The Mindanao Current (MC) is a southward current in the western Pacific Ocean that transports mass and freshwater between ocean basins. It is a low-latitude western boundary current that follows the eastern coast of the Philippine island group and its namesake, Mindanao. The MC forms from the North Equatorial Current (NEC) that flows from east to west between 10 and 20°N. As it travels west, the NEC reaches its western limit: the coast of the Philippines. Once it encounters shallower waters near land, it “splits” into two branches: one moves northward and becomes the Kuroshio current and one moves southward and becomes the Mindanao Current. The process of splitting is called a bifurcation.

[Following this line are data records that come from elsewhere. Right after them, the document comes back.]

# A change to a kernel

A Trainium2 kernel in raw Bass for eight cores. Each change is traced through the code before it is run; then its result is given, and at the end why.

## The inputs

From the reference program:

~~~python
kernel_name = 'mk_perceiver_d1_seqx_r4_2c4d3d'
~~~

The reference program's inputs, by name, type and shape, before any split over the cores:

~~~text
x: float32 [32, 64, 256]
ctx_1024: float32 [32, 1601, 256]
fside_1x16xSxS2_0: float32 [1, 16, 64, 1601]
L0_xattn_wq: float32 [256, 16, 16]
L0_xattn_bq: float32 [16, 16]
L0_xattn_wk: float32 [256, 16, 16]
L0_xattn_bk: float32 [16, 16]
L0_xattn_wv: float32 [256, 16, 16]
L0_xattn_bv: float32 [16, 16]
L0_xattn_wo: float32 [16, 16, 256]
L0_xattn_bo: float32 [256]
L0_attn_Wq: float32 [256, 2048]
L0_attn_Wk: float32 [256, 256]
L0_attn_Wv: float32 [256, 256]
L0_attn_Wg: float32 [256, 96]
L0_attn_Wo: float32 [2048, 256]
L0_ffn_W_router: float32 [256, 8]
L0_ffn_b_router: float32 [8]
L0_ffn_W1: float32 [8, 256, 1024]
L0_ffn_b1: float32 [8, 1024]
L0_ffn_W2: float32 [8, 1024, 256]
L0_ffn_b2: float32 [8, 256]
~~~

The Mindanao Current flows towards the equator and is most intense near the surface, reaching maximum speeds of $1.3$ $ms^{-1}$. It can be observed until depths of $1000$ $m$ near the Philippine coast and extends until $350$ $km$ offshore. The MC transports climatic signals and in doing so, influences the regional climate and the El Niño-Southern Oscillation (ENSO). Overall, the Mindanao Current is critical in the circulation within the whole Pacific basin. However, in comparison with other boundary currents in the North Pacific, the Mindanao Current has received limited attention and therefore little is known about it.

==Physical Properties==
The Mindanao Current is a low-latitude western boundary current located in the North Pacific and formed at the Philippine Sea by the bifurcation of the NEC. The jet transports approximately $13-39$ Sv (where $1$ $Sv=10^6m^3s^{-1}$) to the equator. It flows alongside the contours of the Philippine coast, approximately following the mean dynamic bathymetry based on underwater glider observations. The MC feeds the equatorial currents, including the North Equatorial Countercurrent and the Indonesian Throughflow which transports water from the Pacific to the Indian Ocean. Thus, the Mindanao Current serves a role in the global overturning circulation. It often interacts with the nearby Mindanao Eddy which is a semi-permanent cyclonic recirculation to the east. Beneath the Mindanao Current is an even less studied undercurrent, the Mindanao Undercurrent (MUC), which is deeper than $400$ $m$ and lies offshore of the MC. Both the MC and its undercurrent are pathways for the exchange of water in the tropical Pacific.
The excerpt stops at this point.